Steve Jobs' first computer could fetch £300,000

The Apple-1 is still fully operational. Credit: Christie's New York

The first computer sold by Steve Jobs is expected to fetch £300,000 when it is auctioned by Christie's New York next month.

Known as The Ricketts Apple-1 after its first owner Charles Ricketts, Jobs' sold the personal computer for $600 (£375) out of his parent's garage in 1976, when he was just 21.

But it will go under the hammer at a price estimate of between £250,000 and £375,000 on December 11.

The fully operational model - which is the only surviving Apple-1 documented as having been sold directly by Jobs - was discovered in a storage locker in Virginia in 2004 by Robert Luther who had bought the contents.

He said: "I knew it had been sold from the garage of Steve Jobs in July of 1976, because I had the buyer’s cancelled cheque."

The computer will be sold with the cheque from the original garage purchase on 27 July, 1976.

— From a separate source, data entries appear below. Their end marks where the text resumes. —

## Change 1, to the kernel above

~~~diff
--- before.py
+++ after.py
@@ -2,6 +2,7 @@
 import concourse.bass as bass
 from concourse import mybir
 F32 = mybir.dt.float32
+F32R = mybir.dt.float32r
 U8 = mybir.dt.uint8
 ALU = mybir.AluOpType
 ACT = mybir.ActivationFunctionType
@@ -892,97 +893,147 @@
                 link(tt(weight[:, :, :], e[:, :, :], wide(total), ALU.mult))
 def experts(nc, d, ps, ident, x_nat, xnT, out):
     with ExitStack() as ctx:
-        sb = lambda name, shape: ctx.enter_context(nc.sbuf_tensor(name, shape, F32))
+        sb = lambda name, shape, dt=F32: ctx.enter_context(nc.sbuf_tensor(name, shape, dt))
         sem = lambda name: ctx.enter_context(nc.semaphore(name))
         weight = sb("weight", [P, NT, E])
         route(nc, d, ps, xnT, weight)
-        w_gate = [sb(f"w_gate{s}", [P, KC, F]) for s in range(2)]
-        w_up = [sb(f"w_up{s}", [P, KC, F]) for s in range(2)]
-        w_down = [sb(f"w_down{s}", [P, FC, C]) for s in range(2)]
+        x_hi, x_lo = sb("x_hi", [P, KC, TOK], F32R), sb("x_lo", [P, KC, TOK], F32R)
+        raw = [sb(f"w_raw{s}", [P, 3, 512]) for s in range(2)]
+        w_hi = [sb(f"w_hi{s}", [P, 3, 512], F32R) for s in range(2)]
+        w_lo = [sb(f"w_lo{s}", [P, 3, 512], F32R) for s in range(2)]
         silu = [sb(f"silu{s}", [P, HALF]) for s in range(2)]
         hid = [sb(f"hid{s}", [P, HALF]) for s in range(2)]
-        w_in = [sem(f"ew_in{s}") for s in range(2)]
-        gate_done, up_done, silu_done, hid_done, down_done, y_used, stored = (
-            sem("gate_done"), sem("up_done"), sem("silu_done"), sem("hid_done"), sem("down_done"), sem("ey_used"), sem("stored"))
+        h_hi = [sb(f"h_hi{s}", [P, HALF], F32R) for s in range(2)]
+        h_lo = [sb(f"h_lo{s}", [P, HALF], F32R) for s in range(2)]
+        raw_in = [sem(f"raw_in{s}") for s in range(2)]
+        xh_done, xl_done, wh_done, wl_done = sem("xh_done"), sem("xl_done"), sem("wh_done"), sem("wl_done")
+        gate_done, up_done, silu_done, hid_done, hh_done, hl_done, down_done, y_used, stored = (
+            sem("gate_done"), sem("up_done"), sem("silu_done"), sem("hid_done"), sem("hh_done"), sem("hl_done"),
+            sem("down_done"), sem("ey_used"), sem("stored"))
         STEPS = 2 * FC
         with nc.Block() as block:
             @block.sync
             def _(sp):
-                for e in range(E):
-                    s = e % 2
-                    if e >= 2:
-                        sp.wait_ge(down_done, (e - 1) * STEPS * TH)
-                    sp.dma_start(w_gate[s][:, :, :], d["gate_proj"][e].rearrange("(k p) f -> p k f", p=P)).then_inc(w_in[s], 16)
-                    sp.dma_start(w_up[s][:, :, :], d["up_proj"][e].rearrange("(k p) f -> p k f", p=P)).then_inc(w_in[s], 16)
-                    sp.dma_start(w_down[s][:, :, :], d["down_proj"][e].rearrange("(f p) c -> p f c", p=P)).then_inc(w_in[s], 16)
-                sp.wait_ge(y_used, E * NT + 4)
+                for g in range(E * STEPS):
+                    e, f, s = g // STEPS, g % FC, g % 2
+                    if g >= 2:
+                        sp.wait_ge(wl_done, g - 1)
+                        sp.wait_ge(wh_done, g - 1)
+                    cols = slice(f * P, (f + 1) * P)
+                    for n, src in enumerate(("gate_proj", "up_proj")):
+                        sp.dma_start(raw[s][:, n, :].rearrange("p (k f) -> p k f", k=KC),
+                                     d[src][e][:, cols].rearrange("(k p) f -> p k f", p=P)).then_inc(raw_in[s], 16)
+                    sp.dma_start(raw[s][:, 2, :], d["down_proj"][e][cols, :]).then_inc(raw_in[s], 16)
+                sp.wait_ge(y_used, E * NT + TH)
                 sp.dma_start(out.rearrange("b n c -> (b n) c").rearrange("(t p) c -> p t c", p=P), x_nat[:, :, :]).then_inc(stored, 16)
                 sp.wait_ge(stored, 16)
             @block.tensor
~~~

Less than 50 original Apple-1s are believed to be in existence of the few hundred originally produced.

It is credited as being the machine which started the digital revolution and inspired Jobs to later create the iPad and iPhone.

Andrew McVinish, Christie's director of decorative arts said: "It all started with the Apple-1 and with this particular machine.

"When you see a child playing with an iPad or iPhone, not too many people know that it all started with the Apple-1."